Comment From: jreback

@jupiterjosh the cutoff is 100k elements ATM. I suppose going to 1M wouldn't hurt. But you would have to show conclusive gains like this: https://github.com/pandas-dev/pandas/pull/16346#issuecomment-301929604. You can add an asv for 1M I suppose. @jorisvandenbossche also had a nice graph of this. Which if we can add memory usage would be nice.

If you are actually querying 1M times itself then you are doing things in an inefficient manner as well. You can easily use list / boolean indexing.

Comment From: jupiterjosh

Thanks @jreback. I will look at adding an asv.

Is the 100k cutoff in the 0.20.2 release or a dev build? I hit it at 10k elements in 0.20.2.

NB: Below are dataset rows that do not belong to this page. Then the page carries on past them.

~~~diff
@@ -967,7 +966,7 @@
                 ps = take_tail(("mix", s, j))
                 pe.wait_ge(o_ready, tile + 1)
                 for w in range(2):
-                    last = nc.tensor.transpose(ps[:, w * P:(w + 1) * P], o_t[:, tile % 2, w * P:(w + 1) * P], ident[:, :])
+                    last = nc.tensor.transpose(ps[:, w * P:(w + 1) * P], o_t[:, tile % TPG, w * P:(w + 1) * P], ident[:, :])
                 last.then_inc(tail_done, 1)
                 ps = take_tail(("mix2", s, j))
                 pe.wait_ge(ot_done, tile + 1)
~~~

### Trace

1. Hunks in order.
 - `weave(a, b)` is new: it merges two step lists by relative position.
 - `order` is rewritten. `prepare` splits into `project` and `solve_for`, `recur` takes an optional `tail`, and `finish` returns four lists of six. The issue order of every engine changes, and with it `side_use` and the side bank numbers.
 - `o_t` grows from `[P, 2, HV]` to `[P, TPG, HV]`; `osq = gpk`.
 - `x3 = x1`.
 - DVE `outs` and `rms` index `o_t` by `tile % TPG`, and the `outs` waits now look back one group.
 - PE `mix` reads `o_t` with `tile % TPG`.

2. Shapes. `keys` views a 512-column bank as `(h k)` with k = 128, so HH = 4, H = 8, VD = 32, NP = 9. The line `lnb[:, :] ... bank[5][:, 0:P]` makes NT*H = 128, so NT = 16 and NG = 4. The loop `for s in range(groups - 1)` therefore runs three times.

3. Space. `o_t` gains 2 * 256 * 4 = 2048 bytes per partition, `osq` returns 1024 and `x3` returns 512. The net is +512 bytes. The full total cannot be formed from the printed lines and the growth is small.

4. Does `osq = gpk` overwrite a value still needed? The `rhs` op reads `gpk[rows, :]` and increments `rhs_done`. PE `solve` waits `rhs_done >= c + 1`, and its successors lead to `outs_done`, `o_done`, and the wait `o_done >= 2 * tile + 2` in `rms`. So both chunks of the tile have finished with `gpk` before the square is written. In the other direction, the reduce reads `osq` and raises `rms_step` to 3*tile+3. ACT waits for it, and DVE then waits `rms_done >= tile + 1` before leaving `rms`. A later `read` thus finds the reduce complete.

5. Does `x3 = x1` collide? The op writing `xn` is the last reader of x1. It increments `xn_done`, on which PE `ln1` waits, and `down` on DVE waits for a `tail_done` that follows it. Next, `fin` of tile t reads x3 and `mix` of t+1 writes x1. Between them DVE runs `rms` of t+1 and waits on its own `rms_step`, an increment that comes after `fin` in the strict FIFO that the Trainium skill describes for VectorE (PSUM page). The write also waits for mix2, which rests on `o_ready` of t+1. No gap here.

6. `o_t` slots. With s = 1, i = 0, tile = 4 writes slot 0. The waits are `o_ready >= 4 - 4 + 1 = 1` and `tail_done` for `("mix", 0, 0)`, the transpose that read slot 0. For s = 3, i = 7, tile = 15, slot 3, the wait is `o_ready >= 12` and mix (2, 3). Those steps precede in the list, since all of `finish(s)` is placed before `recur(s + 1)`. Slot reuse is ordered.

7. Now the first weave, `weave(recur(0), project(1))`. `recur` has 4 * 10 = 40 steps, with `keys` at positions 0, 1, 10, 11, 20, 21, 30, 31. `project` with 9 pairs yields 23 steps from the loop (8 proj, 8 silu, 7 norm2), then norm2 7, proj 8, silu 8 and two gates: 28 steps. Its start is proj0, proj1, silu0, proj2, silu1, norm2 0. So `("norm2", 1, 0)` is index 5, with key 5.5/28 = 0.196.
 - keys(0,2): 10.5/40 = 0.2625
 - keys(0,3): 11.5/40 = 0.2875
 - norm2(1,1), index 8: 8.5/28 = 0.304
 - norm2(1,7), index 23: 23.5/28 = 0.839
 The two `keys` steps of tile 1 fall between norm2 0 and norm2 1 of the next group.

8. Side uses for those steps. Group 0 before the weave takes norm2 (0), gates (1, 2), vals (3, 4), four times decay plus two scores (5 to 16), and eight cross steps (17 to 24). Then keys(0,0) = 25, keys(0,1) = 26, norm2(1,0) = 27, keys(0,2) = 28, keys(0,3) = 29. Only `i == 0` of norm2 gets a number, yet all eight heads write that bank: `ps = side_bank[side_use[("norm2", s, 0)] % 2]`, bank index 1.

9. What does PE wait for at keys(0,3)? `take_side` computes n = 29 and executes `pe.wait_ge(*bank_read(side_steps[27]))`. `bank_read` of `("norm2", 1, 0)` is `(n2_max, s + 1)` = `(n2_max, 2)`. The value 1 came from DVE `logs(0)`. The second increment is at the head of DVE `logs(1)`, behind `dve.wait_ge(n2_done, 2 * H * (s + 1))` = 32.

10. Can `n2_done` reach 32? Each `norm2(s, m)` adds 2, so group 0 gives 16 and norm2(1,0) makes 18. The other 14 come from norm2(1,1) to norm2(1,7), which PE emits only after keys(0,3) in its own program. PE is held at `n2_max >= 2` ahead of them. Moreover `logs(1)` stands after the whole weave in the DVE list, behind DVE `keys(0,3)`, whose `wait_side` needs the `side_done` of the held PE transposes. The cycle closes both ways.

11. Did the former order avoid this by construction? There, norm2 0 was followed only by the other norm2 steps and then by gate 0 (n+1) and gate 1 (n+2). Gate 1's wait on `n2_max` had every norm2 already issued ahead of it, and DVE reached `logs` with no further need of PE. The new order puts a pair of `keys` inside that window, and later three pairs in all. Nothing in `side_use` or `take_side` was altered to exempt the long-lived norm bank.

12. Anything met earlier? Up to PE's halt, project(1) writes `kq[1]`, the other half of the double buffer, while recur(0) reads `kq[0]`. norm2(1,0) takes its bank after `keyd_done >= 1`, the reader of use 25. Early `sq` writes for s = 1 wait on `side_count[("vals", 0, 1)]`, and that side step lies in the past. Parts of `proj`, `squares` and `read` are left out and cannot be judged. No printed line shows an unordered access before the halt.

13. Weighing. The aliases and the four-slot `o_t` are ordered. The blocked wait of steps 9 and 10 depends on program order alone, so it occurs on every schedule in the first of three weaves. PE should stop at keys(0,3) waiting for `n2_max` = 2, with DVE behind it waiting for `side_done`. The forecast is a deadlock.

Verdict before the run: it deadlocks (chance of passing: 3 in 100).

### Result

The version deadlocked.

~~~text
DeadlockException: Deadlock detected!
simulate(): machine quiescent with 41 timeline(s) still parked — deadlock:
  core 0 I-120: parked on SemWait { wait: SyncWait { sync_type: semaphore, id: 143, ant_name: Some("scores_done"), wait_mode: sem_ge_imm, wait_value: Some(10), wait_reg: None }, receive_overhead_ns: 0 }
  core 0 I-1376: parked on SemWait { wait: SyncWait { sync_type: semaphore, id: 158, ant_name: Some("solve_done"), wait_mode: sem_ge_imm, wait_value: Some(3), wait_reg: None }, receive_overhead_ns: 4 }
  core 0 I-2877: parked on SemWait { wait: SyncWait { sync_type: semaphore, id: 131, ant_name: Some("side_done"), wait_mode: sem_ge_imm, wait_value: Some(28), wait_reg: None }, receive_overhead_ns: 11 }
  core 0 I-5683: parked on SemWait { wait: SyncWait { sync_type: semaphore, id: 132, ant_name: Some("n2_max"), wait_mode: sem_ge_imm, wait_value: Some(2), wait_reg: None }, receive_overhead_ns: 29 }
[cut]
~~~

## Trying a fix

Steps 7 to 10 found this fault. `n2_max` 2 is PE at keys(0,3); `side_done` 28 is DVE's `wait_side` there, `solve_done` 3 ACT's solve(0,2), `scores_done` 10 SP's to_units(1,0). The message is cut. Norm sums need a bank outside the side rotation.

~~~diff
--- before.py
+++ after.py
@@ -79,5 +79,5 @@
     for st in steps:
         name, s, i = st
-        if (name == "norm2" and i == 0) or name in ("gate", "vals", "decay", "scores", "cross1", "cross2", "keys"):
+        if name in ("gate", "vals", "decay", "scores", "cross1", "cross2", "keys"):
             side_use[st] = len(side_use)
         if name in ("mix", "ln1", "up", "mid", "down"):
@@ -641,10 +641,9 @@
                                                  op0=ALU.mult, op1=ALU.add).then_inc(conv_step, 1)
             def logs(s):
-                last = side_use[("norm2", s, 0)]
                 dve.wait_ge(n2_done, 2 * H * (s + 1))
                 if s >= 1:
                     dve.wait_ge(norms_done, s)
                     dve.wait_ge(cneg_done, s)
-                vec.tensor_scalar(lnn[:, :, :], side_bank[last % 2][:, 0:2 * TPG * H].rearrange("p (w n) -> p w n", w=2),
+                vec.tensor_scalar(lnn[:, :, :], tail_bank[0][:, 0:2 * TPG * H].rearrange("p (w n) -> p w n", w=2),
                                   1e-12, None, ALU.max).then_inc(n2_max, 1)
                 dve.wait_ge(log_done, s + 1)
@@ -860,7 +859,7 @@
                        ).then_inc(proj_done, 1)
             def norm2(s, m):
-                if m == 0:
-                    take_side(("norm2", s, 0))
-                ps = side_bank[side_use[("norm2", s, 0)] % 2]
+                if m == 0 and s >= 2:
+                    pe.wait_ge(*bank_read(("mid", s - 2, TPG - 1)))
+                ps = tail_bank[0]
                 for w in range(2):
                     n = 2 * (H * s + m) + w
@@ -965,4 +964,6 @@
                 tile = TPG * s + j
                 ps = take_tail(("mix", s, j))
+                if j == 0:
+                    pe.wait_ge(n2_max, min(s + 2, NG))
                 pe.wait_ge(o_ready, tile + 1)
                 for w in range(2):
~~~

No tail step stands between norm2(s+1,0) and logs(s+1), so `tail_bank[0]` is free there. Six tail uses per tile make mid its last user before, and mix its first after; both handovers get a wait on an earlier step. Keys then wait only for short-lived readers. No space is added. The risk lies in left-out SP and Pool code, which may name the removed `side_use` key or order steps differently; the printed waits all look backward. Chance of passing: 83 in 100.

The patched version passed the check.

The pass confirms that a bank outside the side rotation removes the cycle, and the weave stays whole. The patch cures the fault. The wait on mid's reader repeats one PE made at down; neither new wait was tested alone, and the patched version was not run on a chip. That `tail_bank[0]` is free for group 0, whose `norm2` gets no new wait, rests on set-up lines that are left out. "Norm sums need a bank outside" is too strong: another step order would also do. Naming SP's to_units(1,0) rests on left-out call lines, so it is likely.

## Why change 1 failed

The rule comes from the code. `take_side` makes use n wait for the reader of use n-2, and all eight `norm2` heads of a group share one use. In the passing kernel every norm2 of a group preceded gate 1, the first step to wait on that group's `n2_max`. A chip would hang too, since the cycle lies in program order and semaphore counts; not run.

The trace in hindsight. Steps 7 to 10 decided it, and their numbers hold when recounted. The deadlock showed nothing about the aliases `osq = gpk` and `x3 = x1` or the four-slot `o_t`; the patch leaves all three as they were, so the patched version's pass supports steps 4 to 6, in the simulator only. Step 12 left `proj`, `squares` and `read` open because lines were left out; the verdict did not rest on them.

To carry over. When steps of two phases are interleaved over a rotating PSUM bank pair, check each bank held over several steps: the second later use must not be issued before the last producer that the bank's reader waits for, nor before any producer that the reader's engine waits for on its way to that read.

You're right btw, I will change my indexing strategy. I don't know the pandas code-base, but I was more concerned with the indexing slowdown potentially impacting other pandas functions (joins or groupbys maybe?) since indexing seems to be something that you'd want to be as fast (and atomic) as possible.

Comment From: jreback

more concerned with the indexing slowdown potentially impacting other pandas functions (joins or groupbys maybe?) since indexing seems to be something that you'd want to be as fast (and atomic)

groupbys and joins are running vectorized code. indexing is by definition initiated by the user. you should not be doing repeated single indexing.

Comment From: jorisvandenbossche

Cutoff is currently indeed only 10k as @jupiterjosh finds (code)

Figure for timings is here: https://github.com/pandas-dev/pandas/blob/1564a6e0e9fa3a640f5c1999c4fb118b8e5a4411/pandas/core/indexes/multi.py#L635-L646

I am certainly in favor of increasing the cutoff to at least 100k.

At the time, I tried to make similar plots for memory, but this was a bit more complicated and didn't get consistent results.